Police were called and they searched every part of the inn. A reward of £15 was offered but the bag did not turn up. The only consolation for Hutchinson was that payment on the banknotes could be stopped.

He eventually got some money replaced, but he must have regretted going on the pub crawl.

ADISTRESS fund was launched to help dale farming families who were struggling to make good their losses in the summer of 1947 following the most disastrous wintry weather in living memory.

Just about every part of Teesdale, Weardale and Swaledale was brought to a halt at times by the deep snow which lasted well into the spring.

The previous year had been a poor one for hay so it became almost impossible to feed all the cattle and sheep, and there were many losses.

Many roads and railway lines blocked, making it difficult to get milk away, bring in food supplies and get people to work. The whole area suffered seriously and many farmers faced ruin.

The distress fund was opened by the National Farmers Union at its North Yorkshire and South Durham office in Darlington.
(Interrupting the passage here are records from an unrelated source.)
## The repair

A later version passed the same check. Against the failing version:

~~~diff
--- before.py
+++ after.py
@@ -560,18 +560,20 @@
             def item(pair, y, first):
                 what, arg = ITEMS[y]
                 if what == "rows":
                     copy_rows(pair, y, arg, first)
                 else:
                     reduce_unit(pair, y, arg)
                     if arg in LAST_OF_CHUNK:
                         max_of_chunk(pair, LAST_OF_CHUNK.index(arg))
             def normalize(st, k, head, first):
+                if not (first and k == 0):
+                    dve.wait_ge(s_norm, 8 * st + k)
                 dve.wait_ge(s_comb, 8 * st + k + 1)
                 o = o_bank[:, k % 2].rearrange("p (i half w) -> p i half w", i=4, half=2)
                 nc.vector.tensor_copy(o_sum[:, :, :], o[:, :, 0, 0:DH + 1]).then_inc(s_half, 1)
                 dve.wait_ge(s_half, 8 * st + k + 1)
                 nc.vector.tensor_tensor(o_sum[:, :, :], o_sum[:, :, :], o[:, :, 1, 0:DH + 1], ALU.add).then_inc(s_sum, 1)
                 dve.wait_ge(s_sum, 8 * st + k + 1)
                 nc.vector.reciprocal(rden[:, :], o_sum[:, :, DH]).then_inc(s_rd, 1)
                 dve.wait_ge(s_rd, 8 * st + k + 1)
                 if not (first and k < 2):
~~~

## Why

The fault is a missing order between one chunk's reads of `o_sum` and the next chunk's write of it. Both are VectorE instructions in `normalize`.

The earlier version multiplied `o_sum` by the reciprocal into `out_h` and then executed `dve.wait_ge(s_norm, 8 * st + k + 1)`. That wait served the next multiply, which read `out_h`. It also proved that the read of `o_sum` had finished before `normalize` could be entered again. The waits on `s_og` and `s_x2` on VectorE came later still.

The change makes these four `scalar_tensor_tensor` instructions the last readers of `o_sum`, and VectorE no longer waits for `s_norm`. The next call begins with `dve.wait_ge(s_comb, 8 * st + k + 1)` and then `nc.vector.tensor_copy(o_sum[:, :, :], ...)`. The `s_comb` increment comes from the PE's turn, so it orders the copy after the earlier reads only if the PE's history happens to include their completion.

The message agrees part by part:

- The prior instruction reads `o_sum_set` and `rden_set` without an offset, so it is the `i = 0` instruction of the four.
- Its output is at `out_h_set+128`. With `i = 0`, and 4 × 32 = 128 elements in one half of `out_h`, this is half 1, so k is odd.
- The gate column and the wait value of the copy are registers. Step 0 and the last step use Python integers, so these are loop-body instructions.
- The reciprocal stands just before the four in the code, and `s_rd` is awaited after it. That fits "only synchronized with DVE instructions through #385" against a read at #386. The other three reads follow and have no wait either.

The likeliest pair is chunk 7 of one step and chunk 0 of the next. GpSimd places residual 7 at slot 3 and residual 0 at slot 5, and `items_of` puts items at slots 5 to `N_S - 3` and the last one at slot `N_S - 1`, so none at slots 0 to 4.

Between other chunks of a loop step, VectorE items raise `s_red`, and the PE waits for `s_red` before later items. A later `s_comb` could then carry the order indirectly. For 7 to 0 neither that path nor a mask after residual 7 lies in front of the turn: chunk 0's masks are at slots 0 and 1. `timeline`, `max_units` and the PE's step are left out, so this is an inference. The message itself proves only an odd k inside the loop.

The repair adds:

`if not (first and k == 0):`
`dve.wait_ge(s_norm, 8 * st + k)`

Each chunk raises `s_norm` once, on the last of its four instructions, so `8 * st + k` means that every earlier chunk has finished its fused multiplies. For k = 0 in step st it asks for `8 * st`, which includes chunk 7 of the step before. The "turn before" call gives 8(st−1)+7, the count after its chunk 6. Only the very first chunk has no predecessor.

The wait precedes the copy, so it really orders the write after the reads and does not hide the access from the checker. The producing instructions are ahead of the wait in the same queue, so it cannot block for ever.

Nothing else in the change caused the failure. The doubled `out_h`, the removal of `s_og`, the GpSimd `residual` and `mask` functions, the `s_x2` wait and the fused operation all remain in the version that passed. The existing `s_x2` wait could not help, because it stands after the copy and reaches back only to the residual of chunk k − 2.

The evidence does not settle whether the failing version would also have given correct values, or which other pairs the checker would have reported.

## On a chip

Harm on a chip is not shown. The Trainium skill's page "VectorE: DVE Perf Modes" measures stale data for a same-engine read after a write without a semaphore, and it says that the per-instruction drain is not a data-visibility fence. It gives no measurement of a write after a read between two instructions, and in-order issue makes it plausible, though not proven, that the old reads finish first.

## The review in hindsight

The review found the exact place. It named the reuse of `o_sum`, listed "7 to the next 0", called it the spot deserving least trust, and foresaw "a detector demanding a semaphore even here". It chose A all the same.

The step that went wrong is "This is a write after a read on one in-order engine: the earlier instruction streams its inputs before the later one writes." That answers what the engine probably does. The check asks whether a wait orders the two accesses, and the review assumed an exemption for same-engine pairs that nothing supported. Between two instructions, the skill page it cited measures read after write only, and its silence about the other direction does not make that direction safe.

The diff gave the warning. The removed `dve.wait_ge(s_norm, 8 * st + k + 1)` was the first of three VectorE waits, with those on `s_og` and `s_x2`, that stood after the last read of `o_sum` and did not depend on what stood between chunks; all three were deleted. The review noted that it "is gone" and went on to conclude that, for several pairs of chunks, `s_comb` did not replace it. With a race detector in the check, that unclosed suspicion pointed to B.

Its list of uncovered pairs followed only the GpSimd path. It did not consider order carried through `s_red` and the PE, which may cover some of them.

It raised £1,183 in a fairly short time. A number of churches held special collections.

Several rural firms which dealt with farmers sent donations, as did WIs and various other local organisations.

The Northern Echo:
Lawrence Wrightson's mother, Eleanor Wrightson, who chatted to the king

There were a few individual sums of £100 handed in, but the majority seemed to be below £5, and they went down to half a crown.

The sum raised was reasonable, but considering the amount of hardship inflicted it would have to be spread extremely thinly.
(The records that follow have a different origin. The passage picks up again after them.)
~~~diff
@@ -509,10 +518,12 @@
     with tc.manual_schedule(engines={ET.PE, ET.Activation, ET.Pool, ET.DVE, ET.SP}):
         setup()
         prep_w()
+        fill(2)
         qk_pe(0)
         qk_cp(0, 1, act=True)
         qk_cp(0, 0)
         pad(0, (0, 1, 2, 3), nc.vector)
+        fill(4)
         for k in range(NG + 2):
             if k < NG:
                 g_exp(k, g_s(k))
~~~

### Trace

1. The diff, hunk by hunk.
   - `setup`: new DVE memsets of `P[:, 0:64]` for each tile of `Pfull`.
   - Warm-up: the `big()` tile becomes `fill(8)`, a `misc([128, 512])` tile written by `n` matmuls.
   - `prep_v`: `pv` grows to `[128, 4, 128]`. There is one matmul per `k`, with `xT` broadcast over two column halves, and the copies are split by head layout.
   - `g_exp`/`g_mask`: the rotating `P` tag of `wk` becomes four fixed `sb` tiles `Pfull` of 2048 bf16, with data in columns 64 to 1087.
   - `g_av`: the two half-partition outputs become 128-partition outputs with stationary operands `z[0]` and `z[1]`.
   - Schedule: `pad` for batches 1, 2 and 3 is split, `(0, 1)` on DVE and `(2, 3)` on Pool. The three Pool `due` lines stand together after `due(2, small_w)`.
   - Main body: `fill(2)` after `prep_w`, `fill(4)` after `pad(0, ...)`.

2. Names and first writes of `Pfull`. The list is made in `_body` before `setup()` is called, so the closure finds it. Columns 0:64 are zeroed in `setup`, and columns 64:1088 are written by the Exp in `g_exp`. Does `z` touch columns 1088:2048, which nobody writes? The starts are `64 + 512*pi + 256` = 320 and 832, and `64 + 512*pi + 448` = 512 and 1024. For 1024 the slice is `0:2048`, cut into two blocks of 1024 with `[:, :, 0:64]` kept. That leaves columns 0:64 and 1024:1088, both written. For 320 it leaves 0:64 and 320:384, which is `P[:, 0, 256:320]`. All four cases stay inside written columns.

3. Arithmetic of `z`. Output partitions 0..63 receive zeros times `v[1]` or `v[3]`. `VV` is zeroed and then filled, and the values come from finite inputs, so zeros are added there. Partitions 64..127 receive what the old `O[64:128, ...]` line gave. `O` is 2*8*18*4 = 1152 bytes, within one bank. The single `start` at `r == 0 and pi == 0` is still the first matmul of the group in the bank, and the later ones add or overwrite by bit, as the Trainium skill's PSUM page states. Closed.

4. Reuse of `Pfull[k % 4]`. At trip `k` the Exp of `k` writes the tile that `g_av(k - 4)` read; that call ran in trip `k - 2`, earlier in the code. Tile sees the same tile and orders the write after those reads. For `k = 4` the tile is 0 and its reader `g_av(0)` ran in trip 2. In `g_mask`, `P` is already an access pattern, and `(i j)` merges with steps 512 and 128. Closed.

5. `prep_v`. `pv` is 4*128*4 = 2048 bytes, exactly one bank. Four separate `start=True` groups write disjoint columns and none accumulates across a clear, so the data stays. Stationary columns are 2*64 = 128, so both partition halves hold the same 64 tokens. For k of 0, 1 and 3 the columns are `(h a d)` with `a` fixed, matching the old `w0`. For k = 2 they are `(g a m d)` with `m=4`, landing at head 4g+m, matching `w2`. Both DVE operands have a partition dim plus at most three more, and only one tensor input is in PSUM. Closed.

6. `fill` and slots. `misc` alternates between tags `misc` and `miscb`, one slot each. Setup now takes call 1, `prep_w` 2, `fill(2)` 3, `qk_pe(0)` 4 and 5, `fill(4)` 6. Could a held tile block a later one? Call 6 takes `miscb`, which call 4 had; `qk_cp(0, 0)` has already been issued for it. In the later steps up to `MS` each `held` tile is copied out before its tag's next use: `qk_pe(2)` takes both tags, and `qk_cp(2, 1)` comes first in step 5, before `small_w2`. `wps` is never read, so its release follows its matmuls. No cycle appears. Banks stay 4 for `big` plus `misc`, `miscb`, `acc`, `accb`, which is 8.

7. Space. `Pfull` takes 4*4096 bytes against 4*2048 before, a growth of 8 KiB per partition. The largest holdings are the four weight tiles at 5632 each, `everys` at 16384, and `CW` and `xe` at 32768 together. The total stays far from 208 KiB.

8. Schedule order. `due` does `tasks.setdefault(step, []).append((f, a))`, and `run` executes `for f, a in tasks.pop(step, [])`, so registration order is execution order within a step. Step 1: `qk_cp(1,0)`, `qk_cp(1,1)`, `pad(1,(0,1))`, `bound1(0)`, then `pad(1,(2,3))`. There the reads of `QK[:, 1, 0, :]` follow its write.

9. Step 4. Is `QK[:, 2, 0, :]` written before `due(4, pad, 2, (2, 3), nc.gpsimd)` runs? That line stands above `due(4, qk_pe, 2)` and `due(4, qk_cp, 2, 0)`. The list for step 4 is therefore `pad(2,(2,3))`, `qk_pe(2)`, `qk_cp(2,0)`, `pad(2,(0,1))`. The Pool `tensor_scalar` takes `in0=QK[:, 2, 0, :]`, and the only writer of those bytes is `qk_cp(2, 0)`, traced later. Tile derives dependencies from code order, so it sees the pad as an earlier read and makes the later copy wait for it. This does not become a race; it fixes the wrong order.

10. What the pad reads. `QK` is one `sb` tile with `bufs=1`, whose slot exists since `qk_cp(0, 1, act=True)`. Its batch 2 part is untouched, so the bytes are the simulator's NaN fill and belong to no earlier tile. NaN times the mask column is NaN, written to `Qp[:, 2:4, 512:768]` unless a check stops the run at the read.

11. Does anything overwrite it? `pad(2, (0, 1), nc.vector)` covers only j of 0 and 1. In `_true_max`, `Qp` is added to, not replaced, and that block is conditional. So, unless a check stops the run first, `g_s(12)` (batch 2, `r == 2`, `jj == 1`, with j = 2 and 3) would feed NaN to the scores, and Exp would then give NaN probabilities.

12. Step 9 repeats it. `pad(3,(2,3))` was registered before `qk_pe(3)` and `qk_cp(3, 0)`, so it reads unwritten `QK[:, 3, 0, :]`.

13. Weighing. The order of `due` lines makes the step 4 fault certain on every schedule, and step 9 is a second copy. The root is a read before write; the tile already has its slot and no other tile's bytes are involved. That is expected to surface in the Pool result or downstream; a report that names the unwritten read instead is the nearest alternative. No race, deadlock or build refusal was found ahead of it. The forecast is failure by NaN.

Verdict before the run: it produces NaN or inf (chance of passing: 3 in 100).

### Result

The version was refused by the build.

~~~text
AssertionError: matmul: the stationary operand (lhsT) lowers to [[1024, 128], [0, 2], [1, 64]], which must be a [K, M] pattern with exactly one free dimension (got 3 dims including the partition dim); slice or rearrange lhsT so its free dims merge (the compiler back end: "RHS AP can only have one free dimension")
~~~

Official advice handed out to farmers was to start planning for the next winter and get as much fodder as possible laid in just in case the weather was extreme once more.

It was pointed out that they had to try to prepare for the worst rather than just hoping that conditions would be easier. As it turned out most farmers made sure they were ell prepared, but the following winter was much milder.